PROBLEM TO WORK ON:
This exercise asks for every line of the material that contains the word "name".
++++++++
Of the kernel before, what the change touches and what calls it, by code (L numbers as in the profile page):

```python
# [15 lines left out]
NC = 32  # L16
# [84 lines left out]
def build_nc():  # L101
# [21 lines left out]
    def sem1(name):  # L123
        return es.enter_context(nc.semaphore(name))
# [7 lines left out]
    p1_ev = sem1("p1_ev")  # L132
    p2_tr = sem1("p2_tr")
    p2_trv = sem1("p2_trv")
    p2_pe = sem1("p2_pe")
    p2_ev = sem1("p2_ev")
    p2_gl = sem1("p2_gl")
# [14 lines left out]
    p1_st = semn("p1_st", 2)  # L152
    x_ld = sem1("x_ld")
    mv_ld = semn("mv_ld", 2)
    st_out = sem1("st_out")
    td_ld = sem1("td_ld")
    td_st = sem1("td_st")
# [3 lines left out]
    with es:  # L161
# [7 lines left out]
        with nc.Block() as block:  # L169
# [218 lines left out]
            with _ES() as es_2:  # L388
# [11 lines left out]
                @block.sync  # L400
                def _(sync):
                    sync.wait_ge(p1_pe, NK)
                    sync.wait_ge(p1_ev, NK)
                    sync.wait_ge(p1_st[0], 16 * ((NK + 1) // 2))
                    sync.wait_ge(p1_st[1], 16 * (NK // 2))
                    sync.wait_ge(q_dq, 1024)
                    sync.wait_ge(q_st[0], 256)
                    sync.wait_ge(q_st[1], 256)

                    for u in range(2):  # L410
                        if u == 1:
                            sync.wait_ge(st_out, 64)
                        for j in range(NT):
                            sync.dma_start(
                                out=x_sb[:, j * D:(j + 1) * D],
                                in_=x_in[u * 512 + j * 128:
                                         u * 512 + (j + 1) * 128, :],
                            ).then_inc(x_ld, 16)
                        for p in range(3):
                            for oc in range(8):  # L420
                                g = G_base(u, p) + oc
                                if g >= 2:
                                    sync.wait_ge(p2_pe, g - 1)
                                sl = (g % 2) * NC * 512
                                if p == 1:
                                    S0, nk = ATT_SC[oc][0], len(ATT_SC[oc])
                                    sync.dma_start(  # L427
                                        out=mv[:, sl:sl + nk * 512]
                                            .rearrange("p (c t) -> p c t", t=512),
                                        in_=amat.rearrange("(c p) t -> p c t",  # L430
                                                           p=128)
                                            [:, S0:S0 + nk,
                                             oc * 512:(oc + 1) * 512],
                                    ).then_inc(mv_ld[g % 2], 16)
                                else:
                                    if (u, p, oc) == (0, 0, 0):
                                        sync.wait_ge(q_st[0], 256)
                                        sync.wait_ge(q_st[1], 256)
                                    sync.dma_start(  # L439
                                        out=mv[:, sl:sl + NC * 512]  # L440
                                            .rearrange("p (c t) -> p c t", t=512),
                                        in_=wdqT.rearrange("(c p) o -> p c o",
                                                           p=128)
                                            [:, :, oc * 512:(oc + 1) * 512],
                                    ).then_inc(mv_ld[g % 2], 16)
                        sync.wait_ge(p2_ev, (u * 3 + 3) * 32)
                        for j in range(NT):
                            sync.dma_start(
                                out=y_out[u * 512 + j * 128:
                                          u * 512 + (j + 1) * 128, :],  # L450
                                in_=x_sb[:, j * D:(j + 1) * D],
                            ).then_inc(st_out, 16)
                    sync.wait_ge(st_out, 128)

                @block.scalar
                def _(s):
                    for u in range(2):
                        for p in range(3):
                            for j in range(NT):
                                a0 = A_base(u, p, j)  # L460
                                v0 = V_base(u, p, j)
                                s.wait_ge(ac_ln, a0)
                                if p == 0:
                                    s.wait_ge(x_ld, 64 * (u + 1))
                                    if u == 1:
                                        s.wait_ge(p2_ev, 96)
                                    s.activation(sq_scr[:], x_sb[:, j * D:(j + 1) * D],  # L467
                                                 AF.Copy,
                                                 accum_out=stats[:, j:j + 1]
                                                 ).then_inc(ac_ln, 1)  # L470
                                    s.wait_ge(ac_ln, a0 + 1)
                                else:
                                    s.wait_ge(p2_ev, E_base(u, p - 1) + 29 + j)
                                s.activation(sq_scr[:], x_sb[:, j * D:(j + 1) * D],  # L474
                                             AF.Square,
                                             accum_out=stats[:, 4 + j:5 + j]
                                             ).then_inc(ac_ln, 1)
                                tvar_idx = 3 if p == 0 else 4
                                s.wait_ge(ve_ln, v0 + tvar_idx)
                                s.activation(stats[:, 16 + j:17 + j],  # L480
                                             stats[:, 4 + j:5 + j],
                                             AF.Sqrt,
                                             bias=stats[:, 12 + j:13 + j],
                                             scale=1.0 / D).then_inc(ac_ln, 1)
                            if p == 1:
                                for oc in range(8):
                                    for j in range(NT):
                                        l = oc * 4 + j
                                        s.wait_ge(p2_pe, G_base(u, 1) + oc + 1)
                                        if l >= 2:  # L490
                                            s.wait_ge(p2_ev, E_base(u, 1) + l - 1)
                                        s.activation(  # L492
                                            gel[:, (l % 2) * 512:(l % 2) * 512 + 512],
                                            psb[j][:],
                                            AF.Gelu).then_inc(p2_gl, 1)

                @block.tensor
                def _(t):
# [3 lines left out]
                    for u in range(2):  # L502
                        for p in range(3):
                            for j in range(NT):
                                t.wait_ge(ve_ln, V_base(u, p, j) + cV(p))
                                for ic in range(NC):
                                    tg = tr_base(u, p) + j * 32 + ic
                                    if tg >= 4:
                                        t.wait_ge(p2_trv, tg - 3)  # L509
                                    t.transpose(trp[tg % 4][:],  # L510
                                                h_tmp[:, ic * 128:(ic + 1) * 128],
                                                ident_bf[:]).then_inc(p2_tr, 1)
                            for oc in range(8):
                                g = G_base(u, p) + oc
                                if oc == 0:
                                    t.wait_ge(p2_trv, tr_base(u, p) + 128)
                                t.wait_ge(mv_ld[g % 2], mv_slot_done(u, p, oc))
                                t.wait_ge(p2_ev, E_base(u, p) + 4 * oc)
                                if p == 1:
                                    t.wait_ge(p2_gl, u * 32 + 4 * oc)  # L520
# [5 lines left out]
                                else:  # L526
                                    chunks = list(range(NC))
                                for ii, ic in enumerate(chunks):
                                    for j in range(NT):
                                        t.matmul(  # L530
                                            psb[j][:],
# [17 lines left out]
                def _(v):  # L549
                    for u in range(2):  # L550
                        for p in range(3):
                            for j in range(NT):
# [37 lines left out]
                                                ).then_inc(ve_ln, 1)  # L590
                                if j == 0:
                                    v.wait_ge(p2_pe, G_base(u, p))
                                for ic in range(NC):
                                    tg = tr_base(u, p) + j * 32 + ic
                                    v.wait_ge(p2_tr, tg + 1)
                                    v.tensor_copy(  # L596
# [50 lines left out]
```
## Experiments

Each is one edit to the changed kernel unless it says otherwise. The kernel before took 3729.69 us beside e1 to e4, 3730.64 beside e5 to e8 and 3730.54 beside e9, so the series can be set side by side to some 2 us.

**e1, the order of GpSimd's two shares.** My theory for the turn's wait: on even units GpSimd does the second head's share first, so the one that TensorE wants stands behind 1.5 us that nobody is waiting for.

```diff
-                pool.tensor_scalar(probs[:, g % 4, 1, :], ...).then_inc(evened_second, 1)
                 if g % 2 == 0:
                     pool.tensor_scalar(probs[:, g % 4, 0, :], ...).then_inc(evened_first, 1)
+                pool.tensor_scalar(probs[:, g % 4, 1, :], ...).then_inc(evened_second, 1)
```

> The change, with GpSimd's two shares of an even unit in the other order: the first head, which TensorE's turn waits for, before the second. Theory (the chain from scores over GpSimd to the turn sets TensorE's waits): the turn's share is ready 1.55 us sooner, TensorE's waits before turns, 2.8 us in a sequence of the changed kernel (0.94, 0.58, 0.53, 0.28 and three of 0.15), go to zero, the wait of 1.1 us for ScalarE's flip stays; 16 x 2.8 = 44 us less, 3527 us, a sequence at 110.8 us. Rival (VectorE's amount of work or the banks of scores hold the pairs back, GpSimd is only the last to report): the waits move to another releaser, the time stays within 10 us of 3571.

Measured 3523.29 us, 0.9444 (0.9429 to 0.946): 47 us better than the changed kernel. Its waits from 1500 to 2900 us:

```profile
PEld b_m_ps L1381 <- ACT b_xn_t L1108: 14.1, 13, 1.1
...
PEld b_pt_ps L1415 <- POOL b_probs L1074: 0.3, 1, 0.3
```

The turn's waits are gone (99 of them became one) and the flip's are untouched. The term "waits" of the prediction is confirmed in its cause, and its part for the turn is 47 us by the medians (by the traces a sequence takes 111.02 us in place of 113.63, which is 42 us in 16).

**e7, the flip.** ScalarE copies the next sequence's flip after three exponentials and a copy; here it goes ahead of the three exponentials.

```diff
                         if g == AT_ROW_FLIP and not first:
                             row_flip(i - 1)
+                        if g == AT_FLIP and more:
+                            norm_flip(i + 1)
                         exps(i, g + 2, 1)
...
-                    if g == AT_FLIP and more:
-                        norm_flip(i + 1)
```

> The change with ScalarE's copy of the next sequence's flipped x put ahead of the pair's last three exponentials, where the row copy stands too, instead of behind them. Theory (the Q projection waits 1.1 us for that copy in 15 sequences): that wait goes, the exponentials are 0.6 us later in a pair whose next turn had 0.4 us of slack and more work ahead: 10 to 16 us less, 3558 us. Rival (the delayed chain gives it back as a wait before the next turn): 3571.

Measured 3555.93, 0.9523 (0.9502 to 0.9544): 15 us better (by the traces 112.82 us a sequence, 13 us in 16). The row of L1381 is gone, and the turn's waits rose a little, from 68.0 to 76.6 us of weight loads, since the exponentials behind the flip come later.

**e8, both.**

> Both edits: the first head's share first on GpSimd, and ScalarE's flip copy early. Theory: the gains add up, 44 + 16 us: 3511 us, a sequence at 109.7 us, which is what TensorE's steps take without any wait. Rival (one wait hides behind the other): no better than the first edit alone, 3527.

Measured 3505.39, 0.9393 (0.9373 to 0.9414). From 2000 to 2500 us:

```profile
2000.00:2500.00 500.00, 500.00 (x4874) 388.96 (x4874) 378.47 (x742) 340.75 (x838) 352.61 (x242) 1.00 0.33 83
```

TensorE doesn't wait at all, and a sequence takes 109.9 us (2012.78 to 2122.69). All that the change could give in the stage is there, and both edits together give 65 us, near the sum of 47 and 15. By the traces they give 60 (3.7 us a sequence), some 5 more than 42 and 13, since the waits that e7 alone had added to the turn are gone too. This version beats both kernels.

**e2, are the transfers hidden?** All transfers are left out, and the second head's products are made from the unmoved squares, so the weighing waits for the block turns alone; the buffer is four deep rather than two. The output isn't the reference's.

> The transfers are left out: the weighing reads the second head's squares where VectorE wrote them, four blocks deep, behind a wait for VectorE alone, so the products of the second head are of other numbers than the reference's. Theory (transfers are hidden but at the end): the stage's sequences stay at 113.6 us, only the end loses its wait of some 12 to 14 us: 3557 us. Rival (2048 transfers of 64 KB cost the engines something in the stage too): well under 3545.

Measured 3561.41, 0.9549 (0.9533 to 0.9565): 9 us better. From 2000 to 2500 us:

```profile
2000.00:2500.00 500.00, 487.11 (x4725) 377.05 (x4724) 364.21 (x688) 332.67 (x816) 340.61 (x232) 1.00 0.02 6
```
++++++++
WRITTEN RESPONSE:
    def sem1(name):  # L123
        return es.enter_context(nc.semaphore(name))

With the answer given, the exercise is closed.